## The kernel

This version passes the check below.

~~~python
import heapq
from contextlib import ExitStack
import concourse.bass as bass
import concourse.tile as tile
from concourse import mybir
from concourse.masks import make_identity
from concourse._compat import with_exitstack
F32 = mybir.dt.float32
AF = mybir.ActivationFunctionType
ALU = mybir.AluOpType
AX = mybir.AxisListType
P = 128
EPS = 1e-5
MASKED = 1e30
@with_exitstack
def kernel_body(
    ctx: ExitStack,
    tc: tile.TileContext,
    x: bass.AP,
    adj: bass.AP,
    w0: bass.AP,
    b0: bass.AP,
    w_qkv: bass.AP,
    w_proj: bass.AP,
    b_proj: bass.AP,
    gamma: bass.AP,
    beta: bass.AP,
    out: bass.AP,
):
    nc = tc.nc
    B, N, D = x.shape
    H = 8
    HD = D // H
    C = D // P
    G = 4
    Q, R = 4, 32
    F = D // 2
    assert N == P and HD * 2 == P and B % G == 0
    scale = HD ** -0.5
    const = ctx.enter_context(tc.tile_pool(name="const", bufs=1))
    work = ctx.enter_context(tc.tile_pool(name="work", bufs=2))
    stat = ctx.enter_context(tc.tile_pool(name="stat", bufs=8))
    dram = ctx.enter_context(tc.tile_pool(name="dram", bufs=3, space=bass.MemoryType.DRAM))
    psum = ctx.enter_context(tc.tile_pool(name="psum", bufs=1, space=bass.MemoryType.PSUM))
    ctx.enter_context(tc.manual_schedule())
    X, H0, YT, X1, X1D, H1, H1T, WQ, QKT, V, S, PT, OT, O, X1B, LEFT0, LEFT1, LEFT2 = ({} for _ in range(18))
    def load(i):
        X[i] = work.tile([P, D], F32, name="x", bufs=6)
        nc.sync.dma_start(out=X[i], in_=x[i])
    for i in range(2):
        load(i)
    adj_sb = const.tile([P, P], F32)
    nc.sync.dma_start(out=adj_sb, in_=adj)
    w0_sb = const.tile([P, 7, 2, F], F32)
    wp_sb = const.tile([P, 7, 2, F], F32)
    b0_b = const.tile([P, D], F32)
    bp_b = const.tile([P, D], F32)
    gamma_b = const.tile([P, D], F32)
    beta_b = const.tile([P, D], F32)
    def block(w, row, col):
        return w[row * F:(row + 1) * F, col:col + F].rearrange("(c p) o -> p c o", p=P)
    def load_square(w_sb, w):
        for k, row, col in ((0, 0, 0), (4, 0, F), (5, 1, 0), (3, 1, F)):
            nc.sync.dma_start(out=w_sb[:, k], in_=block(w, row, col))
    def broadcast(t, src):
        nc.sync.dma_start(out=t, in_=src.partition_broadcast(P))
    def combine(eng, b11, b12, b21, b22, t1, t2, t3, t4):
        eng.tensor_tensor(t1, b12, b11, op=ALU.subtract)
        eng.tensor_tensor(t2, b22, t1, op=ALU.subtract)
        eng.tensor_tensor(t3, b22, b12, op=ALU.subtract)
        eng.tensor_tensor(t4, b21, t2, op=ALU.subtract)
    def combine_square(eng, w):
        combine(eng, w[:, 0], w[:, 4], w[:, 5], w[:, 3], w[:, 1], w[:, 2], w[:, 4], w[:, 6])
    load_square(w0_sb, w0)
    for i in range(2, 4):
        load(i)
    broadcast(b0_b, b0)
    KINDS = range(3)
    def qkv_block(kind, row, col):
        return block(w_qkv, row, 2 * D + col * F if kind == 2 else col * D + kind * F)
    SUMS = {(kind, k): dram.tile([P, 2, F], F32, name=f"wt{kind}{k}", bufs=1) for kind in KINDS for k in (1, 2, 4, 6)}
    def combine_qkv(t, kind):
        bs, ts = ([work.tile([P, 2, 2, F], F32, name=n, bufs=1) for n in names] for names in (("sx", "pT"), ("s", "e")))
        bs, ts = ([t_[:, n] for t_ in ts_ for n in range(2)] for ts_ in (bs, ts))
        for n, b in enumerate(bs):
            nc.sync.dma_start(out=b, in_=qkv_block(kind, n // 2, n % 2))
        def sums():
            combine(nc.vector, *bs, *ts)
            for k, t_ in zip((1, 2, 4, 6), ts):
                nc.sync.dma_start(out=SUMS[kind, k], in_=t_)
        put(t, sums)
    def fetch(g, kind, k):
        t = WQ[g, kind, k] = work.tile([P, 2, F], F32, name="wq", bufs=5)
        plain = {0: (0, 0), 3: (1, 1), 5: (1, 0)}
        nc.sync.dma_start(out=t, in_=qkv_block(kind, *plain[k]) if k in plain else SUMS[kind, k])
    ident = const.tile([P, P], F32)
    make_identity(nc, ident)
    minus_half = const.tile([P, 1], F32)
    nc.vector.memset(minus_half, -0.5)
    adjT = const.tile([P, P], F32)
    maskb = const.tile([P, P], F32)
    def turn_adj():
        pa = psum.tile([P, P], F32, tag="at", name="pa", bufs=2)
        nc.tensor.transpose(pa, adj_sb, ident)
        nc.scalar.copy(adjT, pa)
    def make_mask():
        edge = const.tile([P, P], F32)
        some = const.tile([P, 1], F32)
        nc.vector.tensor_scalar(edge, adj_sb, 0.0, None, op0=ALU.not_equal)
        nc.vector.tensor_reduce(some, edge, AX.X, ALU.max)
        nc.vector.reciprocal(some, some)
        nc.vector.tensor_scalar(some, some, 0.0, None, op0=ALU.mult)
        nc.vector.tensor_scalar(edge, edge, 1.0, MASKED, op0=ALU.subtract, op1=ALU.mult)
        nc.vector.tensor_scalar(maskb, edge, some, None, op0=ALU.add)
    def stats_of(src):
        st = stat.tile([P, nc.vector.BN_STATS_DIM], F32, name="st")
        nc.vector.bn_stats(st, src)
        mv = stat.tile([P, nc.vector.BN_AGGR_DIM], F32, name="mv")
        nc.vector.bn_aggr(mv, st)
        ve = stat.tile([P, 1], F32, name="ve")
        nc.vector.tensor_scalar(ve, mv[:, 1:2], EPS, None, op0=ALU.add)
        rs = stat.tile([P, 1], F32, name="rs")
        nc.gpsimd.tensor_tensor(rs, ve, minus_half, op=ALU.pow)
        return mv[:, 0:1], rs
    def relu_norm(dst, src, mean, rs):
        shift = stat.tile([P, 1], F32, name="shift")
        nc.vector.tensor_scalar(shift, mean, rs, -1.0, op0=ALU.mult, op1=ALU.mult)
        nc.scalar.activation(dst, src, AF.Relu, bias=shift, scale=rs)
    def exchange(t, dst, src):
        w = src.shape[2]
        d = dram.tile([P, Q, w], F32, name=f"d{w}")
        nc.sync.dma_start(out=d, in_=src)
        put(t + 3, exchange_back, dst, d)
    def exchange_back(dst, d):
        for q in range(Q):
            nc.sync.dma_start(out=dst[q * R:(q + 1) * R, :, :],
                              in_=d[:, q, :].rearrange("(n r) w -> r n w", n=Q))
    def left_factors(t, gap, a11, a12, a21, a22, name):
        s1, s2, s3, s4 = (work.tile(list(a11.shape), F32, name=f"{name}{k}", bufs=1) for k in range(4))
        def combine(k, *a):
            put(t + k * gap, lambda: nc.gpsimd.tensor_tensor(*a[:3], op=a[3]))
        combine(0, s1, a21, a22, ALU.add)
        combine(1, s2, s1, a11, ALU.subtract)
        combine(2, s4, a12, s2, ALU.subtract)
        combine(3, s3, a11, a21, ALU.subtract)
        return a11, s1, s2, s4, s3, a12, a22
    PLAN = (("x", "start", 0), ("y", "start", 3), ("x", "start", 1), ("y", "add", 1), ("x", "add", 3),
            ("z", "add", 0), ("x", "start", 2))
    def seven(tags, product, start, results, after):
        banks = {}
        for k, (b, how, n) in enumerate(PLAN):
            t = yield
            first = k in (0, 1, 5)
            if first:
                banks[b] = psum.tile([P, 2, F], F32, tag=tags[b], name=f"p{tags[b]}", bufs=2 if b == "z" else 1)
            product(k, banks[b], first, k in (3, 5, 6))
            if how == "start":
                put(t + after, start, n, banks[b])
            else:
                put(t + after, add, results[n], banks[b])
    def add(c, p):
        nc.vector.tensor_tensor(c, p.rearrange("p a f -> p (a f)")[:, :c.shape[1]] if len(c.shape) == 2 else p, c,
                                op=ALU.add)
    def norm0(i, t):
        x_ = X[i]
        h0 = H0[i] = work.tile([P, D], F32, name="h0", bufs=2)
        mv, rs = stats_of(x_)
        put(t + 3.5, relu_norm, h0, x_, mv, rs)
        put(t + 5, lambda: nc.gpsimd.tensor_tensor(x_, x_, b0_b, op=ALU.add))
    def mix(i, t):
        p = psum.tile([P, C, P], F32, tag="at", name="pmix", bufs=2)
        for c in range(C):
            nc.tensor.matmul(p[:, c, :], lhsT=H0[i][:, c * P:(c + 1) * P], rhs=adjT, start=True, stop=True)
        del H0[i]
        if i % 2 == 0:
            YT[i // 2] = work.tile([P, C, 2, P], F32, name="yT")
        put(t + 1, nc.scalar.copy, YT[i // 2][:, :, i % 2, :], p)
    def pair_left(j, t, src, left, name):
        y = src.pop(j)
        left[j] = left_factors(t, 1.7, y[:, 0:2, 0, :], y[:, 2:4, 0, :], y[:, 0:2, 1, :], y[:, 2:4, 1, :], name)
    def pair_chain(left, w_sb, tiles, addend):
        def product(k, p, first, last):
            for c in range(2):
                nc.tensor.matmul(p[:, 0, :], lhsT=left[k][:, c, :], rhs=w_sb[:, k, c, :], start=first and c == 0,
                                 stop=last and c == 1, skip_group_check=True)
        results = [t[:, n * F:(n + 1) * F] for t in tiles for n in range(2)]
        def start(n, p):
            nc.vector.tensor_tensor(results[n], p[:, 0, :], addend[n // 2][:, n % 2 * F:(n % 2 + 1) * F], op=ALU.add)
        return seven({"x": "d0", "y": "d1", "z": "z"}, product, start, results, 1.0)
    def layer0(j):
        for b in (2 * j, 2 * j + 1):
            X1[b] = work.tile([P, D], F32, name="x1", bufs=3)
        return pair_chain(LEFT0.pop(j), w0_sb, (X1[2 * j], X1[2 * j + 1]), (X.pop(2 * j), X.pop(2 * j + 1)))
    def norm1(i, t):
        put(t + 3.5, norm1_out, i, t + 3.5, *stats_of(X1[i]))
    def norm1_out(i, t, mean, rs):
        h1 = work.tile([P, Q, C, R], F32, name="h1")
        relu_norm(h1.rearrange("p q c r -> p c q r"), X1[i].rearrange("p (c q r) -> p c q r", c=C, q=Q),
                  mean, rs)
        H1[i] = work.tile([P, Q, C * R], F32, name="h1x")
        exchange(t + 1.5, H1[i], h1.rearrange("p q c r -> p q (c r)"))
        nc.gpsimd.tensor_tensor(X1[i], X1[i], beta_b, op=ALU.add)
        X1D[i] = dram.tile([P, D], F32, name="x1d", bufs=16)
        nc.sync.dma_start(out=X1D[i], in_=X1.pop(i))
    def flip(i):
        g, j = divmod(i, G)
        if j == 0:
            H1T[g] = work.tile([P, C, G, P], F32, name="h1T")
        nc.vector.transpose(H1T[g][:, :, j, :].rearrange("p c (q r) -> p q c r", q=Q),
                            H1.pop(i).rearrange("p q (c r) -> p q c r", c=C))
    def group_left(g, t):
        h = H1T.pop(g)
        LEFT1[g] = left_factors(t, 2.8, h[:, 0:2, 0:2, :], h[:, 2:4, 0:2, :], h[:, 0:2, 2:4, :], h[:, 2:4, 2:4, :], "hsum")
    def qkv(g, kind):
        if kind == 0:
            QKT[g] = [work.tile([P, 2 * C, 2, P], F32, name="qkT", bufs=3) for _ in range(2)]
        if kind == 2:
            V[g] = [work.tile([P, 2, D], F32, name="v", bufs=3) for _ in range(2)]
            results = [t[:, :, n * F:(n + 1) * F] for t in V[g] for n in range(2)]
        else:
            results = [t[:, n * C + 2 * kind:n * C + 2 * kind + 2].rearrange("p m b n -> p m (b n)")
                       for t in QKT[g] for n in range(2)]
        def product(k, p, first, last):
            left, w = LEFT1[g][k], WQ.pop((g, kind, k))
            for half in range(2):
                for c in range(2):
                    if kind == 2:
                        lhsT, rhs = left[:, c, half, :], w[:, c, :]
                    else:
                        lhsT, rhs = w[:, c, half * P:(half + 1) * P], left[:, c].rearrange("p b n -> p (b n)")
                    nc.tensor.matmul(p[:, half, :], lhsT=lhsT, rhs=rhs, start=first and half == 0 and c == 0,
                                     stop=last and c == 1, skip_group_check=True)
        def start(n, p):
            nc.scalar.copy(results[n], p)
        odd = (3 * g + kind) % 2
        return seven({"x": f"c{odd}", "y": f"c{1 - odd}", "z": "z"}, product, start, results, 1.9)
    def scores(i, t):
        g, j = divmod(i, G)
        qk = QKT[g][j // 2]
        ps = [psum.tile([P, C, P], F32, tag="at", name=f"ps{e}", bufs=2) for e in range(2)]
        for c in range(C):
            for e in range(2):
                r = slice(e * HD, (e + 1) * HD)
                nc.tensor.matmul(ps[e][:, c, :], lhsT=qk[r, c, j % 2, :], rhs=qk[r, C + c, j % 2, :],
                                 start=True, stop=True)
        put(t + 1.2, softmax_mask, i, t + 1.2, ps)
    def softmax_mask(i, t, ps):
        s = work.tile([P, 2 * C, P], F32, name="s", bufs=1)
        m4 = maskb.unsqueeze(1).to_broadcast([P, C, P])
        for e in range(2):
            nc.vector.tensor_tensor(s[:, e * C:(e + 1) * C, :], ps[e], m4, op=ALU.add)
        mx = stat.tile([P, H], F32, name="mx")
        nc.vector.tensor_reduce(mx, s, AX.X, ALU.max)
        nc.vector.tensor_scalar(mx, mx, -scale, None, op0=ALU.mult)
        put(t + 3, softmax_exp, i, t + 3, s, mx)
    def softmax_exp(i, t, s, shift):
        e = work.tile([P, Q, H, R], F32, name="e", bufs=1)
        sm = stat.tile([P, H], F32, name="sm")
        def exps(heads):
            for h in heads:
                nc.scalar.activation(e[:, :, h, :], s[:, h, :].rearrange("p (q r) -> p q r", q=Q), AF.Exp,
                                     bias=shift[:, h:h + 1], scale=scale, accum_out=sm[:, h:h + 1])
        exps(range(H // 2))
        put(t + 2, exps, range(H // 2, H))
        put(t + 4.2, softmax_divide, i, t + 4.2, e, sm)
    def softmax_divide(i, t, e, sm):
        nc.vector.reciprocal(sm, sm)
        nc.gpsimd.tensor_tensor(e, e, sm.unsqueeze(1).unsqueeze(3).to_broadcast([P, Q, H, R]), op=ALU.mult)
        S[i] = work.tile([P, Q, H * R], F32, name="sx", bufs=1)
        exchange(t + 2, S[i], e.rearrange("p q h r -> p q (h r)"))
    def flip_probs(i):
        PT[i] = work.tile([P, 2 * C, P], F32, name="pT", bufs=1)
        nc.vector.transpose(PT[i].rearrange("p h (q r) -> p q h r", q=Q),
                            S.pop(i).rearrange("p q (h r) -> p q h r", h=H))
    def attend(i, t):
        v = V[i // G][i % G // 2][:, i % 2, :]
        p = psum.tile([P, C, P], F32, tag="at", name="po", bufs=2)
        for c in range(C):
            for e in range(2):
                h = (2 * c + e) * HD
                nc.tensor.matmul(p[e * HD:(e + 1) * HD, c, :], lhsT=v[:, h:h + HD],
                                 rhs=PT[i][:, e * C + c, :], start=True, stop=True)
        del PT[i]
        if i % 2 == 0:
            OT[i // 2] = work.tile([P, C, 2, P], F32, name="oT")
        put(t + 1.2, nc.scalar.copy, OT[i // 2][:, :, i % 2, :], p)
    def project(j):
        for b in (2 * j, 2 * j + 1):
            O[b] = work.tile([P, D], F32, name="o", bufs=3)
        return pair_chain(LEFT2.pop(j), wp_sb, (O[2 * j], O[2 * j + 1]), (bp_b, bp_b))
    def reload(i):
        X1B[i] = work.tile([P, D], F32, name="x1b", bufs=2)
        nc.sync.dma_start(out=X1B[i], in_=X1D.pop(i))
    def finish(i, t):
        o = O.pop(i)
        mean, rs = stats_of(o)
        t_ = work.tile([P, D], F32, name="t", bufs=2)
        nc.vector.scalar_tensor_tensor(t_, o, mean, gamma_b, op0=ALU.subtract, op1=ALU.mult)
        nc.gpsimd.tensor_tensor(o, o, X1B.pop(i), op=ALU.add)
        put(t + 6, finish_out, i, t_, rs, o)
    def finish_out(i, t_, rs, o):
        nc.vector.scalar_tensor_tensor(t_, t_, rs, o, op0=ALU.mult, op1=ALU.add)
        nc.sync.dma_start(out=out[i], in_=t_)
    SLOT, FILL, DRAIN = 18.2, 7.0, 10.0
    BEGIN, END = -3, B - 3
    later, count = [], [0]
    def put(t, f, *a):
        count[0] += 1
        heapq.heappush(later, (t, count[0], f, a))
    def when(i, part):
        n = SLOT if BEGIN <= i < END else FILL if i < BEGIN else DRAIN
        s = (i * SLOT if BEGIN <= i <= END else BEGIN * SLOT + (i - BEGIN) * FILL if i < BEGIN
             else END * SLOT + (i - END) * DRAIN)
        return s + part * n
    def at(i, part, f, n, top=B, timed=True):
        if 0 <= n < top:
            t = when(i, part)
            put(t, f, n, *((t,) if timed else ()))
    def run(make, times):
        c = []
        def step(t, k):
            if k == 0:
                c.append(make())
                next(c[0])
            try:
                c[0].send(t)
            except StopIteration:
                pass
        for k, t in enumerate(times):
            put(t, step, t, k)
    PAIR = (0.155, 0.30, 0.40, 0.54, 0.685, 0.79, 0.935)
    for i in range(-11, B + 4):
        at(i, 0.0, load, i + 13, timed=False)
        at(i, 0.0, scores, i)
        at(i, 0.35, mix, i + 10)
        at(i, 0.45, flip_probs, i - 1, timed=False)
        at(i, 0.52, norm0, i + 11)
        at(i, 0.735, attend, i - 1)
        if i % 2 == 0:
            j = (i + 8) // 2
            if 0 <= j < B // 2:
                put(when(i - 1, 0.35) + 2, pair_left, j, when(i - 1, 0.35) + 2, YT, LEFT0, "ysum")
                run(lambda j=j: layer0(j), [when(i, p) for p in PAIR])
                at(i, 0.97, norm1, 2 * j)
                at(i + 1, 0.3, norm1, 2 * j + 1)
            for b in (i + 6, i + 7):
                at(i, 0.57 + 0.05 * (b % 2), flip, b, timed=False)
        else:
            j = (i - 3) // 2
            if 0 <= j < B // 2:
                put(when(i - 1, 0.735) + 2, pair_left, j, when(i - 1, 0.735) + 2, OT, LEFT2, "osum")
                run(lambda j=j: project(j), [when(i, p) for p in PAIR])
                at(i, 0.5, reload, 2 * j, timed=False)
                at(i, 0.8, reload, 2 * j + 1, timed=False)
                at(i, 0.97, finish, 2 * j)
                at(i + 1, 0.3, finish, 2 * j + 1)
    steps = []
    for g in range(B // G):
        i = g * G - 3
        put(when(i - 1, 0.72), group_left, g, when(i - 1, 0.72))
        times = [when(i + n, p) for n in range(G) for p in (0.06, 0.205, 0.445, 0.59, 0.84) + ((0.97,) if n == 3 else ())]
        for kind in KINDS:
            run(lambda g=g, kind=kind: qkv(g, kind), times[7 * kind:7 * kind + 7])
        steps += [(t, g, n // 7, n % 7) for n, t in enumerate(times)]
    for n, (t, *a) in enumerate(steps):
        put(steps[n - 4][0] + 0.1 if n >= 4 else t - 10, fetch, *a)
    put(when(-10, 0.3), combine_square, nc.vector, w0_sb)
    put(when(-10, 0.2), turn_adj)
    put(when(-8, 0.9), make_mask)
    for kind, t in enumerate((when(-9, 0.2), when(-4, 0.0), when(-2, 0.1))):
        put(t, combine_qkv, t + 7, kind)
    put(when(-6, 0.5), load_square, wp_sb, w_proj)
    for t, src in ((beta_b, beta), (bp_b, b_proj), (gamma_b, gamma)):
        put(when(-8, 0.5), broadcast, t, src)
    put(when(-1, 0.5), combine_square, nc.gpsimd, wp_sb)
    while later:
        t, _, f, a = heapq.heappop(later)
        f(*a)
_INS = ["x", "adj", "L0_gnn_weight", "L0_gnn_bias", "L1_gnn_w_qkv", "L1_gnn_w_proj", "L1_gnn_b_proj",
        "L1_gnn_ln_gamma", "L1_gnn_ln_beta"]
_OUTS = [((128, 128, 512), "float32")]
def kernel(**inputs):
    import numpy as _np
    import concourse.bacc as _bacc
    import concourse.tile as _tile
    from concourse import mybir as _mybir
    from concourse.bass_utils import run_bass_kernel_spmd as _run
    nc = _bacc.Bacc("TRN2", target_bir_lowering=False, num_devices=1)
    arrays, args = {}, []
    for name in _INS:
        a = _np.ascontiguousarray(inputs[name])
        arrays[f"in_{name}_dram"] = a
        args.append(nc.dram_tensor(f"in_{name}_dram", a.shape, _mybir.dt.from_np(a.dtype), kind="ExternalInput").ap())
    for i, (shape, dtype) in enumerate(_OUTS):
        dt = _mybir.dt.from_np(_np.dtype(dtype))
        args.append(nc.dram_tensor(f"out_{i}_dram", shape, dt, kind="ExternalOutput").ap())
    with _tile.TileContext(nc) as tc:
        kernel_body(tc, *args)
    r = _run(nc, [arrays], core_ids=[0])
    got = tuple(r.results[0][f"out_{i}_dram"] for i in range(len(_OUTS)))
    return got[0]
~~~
========
(WHAT IS BEING ASKED): The lines above that include "later" should each be listed.

(SOLUTION FOR THIS PROBLEM):
    later, count = [], [0]
        heapq.heappush(later, (t, count[0], f, a))
    while later:
        t, _, f, a = heapq.heappop(later)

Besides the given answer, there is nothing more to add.